New Converged Archive System, Power Gear Withdrawals
June 28, 2021 Timothy Prickett Morgan
Big Blue has all of the pieces to make an appliance for archiving all kinds of data, and so the company has done just that with the Converged Archive Solution announced last week.
This box doesn’t run IBM i, but in keeping with the theme “anything that makes Power Systems stronger makes IBM i last longer” we are telling you about it. Also, just like many IBM i shops have deployed storage area networks (SANs) to create a unified, shared storage array for their IBM i, AIX, z/OS, Windows Server, and Linux machines to share for block storage and centralized network-attached storage like NetApp filers to share file systems across machines, it makes sense to have a centralized object storage device that allows for the archiving of unstructured and other kinds of object storage as well as the archiving of data stored in file systems. That is what the Converged Archive Solution is all about. (Although I do wish that all IT vendors would remove the word solution from their vocabulary. . . .)
In announcement letter 121-049, IBM says that the Converged Archive Solution is based on a Power S924 server – like the one that many IBM i shops have as their production machine these days – equipped with Red Hat Enterprise Linux as well as the Spectrum Scale (formerly General Parallel File System, or GPFS, for those of you who are acquainted with the supercomputing space) file system and the Spectrum Archive Enterprise Edition, which quite frankly we do not know the origin of and IBM does everything in its power to hide. What we do know is that it implements the Linear Tape File System (LTFS), which is the data format used for long-term retention and portability across various archive media, including tape, optical drive, disk, and flash.
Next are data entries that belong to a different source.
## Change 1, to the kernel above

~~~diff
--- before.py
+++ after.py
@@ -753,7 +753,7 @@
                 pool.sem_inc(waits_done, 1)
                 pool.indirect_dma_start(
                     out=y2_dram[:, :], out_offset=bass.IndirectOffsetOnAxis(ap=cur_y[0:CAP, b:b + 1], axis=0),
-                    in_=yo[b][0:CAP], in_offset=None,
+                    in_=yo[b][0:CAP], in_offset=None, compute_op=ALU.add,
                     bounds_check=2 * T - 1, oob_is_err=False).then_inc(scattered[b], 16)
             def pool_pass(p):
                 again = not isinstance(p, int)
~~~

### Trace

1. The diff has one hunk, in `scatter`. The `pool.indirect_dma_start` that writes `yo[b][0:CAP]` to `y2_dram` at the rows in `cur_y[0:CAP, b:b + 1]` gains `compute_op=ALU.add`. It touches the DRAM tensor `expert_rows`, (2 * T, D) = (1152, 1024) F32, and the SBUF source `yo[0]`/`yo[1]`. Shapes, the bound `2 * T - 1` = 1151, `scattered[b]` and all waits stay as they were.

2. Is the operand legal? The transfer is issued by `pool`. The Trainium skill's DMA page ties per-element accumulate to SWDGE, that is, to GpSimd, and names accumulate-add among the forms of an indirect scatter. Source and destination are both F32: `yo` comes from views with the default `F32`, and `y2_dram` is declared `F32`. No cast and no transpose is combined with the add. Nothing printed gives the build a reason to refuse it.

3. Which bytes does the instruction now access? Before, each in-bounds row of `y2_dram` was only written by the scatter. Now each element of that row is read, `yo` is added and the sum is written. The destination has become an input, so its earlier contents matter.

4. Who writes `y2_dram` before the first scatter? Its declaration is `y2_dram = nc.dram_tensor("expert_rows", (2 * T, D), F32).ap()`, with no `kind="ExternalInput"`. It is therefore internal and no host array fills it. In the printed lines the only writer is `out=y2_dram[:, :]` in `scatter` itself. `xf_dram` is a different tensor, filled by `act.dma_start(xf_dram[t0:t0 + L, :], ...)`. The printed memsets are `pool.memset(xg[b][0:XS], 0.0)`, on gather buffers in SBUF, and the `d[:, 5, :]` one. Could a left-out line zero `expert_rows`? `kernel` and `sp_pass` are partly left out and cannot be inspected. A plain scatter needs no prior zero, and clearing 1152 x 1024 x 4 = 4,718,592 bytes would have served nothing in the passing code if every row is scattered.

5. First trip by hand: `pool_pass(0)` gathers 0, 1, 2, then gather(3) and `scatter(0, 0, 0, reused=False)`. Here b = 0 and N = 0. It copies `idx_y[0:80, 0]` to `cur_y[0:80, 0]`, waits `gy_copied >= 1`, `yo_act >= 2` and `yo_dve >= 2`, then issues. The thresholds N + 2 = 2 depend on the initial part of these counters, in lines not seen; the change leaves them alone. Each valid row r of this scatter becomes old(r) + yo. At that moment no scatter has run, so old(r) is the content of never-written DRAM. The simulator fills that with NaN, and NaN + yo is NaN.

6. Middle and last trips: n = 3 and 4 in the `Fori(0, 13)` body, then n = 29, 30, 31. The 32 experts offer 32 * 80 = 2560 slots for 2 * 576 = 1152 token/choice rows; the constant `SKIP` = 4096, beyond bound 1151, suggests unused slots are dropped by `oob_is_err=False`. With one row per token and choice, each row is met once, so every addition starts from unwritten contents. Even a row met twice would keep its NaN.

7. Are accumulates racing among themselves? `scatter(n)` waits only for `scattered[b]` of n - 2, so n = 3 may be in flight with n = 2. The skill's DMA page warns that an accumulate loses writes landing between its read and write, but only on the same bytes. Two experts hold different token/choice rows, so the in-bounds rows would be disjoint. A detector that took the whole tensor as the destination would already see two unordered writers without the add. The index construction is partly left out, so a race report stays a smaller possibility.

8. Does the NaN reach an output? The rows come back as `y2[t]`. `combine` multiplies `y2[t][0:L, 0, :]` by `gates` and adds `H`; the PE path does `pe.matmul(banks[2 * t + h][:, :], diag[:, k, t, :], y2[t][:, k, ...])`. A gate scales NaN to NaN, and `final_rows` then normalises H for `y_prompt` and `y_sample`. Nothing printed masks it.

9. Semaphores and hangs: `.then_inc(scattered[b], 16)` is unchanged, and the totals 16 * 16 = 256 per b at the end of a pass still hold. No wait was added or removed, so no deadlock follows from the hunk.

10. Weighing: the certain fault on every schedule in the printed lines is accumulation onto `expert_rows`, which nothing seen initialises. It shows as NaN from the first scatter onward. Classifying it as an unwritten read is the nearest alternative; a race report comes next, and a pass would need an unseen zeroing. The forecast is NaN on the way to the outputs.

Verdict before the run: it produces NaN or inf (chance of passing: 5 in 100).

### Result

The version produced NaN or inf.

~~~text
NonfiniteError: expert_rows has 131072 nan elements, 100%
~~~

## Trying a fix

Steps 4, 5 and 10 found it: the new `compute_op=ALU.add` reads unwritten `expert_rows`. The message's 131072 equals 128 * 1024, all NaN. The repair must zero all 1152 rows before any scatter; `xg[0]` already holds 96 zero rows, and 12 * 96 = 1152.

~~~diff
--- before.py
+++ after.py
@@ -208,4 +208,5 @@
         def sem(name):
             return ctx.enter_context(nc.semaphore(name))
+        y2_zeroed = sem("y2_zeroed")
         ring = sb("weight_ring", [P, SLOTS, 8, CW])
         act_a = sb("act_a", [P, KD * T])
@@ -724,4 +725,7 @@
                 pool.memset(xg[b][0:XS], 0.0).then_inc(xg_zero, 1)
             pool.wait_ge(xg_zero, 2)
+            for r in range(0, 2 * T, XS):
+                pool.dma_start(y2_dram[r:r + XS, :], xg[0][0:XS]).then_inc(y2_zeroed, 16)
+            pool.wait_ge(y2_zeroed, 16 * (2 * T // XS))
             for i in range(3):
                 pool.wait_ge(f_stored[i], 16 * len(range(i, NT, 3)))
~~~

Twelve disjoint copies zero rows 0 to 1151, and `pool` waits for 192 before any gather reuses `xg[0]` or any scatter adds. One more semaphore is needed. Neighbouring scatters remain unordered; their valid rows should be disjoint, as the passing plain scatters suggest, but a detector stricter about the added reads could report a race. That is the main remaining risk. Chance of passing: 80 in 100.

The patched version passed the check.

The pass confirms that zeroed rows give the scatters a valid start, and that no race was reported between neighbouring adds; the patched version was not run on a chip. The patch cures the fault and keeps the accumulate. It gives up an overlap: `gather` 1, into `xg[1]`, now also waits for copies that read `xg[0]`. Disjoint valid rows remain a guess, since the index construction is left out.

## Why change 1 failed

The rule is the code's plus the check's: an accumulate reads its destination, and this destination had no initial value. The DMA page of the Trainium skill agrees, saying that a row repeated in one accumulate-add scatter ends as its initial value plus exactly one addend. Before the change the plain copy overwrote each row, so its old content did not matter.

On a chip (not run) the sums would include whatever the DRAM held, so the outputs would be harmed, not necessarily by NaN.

Among other things, it implements Write Once Read Many (WORM) archiving, which keeps data from being tampered with after it is stored and which is an important aspect of modern archiving. Here is how the different editions of Spectrum Archive stack up:
With the combination of Spectrum Scale, which supports POSIX blocks, NFS and SMB files, and HDFS and S3/Switch objects, and Spectrum Archive, which speaks LTFS to tape, and single storage platform can be woven together that can do archiving to flash, fast disk, slow disk, and tape and do it all under a single namespace that looks about as close to single-level storage on an AS/400 as we have seen. (The AS/400 architecture turns disk into slow main memory, however, this turns tape into slow disk. Sorta.)
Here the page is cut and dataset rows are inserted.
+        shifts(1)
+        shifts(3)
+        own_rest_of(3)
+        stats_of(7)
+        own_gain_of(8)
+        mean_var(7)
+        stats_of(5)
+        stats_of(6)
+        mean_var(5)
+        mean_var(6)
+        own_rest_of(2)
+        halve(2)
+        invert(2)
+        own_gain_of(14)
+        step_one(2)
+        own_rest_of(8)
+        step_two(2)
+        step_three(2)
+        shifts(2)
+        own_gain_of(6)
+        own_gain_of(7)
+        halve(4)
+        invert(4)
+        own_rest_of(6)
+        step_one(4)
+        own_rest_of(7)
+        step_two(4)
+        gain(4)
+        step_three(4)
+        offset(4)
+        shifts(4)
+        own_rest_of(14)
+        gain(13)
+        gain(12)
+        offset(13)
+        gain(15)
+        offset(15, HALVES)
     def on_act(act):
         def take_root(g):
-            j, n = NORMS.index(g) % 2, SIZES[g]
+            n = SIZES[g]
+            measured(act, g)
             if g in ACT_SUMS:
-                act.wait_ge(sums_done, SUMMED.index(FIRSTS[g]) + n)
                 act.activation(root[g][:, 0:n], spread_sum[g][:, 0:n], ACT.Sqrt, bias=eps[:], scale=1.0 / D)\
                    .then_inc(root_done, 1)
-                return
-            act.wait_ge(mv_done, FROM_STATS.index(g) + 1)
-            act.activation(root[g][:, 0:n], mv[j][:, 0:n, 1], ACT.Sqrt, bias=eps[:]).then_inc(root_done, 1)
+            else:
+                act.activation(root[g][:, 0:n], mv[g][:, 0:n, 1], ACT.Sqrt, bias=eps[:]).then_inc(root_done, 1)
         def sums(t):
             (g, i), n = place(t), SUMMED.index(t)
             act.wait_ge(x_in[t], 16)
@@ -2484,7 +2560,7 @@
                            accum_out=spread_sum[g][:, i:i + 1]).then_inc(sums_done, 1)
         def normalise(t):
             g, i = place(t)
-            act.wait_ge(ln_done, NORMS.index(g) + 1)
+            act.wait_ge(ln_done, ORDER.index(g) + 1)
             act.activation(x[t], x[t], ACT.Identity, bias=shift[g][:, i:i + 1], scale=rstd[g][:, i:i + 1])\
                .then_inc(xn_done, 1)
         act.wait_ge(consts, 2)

Anyway, the Converged Archive Solution takes a Power S24 with 64 GB of main memory and 37 TB of disk drives with RAID 6 data protection, adds RHEL 7 (not the more current RHEL 8) and lashes it to the outside world with 10 Gb/sec Ethernet ports. It then adds Spectrum Scale Data Management Edition 5.0 with a license for 37 TB of storage and Spectrum Archive Enterprise Edition with an unlimited scalability license, plus 40 hours of integration services and an optional 16 hours of LDAP integration services plus an optional TS4300 LTO-8 tape library with three tape LTO-8 drives and a 40 cartridge capacity. The disk bays and tape bays hanging off this puppy can scale up to 2 exabytes – that’s 2 million terabytes – of capacity, including FlashSystem all-flash arrays if you want to weave these in. You can cluster up to three Power S924 machines and up to a four TS4300 tape drives with a total of twelve tape drives to reach a 1 exabyte of compressed data capacity – and IBM says it can deploy it in less than five days. (I would think it would take a lot less time than that.)
The Converged Archive Solution bundle was available on June 25. Pricing was not revealed.
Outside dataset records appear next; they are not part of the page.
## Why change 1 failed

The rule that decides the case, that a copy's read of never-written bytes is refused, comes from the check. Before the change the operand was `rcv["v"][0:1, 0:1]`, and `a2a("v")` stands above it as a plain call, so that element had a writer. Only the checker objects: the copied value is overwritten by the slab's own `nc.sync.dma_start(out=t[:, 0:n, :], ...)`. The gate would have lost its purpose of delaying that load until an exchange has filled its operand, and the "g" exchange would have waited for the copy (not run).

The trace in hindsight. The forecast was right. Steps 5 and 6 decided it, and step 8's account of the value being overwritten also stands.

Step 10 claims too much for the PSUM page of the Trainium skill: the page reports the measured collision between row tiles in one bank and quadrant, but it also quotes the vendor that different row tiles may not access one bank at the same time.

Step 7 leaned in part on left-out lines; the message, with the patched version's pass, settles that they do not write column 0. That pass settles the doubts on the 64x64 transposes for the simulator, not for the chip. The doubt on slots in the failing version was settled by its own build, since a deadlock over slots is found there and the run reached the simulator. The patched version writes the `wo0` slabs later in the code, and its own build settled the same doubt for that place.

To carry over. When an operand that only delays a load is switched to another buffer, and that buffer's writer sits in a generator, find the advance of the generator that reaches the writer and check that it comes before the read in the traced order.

Now, moving on to the product withdrawals.
In announcement letter 921-061, we say a final goodbye to the BlueGene/Q supercomputer based on the PowerPC AS processor and the custom torus interconnect, which sees the end of its days on September 30. Not that anyone has bought one of these machines in years. A lot of them were replaced by Intel “Knights Landing” processor clusters based on Intel Omni-Path InfiniBand interconnects, and that product was a dead end, too. So we suspect that many of these supercomputer centers are pretty annoyed, so it is really no surprise that many of them are tapping machines made by Hewlett Packard Enterprise, often with AMD CPUs and GPUs.
Sadly, we see in announcement letter 921-063 that on June 30, IBM will withdraw the Power AC922 server, used in the “Summit” supercomputer at Oak Ridge National Laboratory and the “Sierra” supercomputer at Lawrence Livermore National Laboratory, from marketing.
These withdrawals only matter inasmuch as it shows that IBM is not really focusing on supercomputing with the Power Systems family. Maybe Power10 will lay a new foundation – we certainly think it can be one. Let’s hope so. I am very excited by the prospects of memory area networks and the giant shared memory clusters that it will enable, all coming with Power10.